WASHINGTON: A delicate but exquisitely preserved skull of a crow-sized bird with a scythe-like beak that inhabited Madagascar 68 million years ago is showing scientists that they have a lot of learn about avian diversity during the age of dinosaurs.

Scientists on Wednesday said the bird, called Falcatakely forsterae, possessed a face unlike any other known bird from the age of dinosaurs – the Mesozoic Era – not only because of the beak shape but because of its underlying anatomy.

Its beak looked superficially like that of a small toucan though the two species are not closely related. While modern birds exhibit a great variety of beak shapes – from the sword-billed hummingbird to the rhinoceros hornbill – little such diversity had been discovered among Mesozoic birds.

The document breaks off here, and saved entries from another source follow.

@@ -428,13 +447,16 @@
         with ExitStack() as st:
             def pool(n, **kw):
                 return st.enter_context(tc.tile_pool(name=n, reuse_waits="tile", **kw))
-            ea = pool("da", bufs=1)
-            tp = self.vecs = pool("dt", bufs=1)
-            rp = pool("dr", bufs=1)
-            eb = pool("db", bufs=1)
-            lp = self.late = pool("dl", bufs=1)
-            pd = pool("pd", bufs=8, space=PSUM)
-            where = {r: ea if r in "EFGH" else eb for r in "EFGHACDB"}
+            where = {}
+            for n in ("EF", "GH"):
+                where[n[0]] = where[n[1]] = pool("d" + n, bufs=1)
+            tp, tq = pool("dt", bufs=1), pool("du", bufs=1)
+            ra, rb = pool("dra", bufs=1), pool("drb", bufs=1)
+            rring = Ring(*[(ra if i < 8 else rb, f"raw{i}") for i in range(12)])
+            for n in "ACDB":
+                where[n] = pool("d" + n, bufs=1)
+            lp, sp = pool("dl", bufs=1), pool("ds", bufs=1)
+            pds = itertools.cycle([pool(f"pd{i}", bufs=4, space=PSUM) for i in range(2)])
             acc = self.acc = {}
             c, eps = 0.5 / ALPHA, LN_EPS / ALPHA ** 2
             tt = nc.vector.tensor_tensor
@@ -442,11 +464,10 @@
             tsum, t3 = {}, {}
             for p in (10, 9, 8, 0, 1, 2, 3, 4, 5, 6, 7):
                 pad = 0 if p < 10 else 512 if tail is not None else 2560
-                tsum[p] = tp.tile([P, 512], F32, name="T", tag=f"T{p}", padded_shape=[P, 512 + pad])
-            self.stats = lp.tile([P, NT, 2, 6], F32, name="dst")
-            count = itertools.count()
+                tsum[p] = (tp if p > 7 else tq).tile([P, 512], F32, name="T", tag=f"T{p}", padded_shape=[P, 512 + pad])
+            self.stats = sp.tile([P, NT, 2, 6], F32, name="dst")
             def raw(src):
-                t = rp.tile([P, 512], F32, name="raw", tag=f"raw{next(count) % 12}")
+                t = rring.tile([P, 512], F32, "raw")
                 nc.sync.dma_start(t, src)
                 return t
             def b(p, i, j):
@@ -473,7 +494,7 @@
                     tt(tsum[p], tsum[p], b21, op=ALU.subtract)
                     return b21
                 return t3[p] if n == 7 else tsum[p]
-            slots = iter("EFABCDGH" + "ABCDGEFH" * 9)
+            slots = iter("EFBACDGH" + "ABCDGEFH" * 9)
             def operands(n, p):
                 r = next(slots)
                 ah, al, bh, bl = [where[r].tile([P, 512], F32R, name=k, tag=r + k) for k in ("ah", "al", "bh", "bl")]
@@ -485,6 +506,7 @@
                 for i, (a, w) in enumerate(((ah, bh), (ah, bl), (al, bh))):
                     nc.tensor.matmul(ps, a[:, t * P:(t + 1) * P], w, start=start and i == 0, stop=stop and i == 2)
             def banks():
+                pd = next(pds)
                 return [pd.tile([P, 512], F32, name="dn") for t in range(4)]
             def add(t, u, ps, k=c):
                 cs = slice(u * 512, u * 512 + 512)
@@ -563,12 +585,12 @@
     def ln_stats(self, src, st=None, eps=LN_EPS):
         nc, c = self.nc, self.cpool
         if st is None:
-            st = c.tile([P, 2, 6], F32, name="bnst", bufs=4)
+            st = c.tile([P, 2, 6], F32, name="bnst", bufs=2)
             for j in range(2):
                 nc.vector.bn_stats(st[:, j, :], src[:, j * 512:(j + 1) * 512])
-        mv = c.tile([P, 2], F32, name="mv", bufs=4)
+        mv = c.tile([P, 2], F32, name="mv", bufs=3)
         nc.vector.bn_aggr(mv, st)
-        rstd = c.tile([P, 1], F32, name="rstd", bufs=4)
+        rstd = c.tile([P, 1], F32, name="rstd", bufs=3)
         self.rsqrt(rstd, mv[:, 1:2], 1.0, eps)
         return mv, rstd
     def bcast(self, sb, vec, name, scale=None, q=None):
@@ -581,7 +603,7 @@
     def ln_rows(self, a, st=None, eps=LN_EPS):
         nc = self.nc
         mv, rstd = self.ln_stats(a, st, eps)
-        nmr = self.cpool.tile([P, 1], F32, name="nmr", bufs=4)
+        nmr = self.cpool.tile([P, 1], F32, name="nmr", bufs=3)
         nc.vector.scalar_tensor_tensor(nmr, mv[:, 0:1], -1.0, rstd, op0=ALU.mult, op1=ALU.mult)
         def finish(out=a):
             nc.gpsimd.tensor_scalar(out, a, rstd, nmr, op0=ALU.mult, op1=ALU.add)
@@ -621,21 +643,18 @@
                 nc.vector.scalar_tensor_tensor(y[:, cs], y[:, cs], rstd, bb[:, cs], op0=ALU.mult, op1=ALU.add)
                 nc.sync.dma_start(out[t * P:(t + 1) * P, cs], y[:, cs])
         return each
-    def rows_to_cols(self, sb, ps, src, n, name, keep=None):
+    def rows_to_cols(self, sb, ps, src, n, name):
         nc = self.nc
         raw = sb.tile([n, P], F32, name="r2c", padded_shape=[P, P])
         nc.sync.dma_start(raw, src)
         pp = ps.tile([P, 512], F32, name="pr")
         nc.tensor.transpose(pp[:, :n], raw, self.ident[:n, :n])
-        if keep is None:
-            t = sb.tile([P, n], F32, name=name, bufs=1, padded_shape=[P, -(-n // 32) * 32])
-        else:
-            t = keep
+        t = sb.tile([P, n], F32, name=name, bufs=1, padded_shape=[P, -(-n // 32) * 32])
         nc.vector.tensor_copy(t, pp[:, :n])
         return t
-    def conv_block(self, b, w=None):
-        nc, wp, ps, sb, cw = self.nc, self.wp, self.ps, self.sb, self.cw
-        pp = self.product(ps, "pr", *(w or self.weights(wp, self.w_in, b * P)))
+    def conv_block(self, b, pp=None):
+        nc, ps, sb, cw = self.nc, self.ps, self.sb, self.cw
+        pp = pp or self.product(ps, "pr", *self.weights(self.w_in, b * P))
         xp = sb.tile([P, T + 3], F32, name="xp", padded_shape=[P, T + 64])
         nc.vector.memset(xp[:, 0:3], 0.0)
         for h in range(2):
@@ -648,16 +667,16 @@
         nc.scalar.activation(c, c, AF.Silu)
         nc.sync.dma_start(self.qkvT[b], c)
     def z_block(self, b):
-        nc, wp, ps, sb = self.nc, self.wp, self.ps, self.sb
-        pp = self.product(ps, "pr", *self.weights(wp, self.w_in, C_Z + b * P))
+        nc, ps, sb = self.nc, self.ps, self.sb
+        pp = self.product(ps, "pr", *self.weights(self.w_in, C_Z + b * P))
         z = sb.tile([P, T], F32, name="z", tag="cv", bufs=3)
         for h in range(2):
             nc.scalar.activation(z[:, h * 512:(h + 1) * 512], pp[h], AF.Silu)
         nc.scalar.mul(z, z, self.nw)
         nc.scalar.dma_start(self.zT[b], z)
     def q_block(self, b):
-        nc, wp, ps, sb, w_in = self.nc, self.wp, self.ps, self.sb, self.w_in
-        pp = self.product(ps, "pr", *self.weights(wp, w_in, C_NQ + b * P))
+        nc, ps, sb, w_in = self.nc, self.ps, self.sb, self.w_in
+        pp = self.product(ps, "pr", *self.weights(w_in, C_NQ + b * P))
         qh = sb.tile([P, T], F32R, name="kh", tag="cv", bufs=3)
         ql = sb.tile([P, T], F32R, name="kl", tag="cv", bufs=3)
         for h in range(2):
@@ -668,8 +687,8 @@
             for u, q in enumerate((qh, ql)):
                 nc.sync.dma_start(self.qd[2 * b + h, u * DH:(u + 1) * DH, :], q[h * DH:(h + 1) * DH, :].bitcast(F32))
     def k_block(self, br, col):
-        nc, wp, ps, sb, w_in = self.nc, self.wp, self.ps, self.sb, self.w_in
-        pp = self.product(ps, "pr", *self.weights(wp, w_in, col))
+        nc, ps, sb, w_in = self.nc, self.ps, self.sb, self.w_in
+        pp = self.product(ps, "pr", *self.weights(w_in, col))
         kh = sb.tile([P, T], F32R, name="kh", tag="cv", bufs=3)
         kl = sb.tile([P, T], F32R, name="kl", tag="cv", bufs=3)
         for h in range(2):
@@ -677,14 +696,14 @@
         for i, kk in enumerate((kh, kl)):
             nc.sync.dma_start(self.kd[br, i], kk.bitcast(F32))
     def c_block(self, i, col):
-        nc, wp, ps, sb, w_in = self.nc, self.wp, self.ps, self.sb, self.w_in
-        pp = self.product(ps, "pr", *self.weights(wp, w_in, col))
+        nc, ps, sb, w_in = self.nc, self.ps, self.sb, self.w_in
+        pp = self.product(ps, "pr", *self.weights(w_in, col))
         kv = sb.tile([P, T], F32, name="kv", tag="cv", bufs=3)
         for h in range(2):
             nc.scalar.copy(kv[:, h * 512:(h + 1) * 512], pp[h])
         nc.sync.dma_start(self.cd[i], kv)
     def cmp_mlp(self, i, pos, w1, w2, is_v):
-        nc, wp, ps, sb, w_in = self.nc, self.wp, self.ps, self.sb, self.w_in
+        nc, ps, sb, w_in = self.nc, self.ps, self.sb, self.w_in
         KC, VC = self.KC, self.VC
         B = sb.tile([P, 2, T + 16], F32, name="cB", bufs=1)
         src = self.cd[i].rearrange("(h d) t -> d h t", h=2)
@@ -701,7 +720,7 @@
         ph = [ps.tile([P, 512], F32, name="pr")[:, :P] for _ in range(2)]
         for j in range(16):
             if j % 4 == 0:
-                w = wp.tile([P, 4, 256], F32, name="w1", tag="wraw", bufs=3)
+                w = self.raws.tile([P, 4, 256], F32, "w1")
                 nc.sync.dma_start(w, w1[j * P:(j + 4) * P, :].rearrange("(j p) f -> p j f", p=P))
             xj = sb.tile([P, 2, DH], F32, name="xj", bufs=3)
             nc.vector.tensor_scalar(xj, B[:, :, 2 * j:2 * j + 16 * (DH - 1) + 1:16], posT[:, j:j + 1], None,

Falcatakely’s 3.5-inch (9-cm) skull remains partially embedded in rock because the scientists did not want to risk harming it. Instead they analyzed it using sophisticated scanning and digital reconstruction. Only its skull was found.

“Amazing, small, delicate, fragile, challenging to study – all at the same time,” said Ohio University anatomy professor Patrick O’Connor, lead author of the research published in the journal Nature.

“Bird fossils are particularly rare in part because they have such delicate skeletons. Hollow bones aren’t great at surviving the fossilization process,” added paleontologist and study co-author Alan Turner of Stony Brook University in New York.

“Because of this, we need to be aware that we are probably under-sampling the Mesozoic diversity of birds. A newly discovered species like Falcatakely provides a taste of the tantalizing possibility of a greater diversity of form waiting to be discovered,” Turner said.

Birds evolved from small feathered dinosaurs about 150 million years ago. Early birds retained many ancestral features including teeth. The Falcatakely fossil has a single conical tooth in the front part of the upper jaw. Falcatakely probably had a small number of teeth in life.

It belonged to an avian group, enantiornithines, that did not survive the mass extinction event 66 million years ago, ending the Cretaceous Period.

“Unlike the earliest birds such as Archaeopteryx, which in many ways still looked dinosaurian with their long tails and unspecialized snouts, enantiornithines like Falcatakely would have looked relatively modern,” Turner said.

It was in the underlying skeletal structure where its differences were more apparent, O’Connor added, with more similarities to dinosaurs like Velociraptor than modern birds.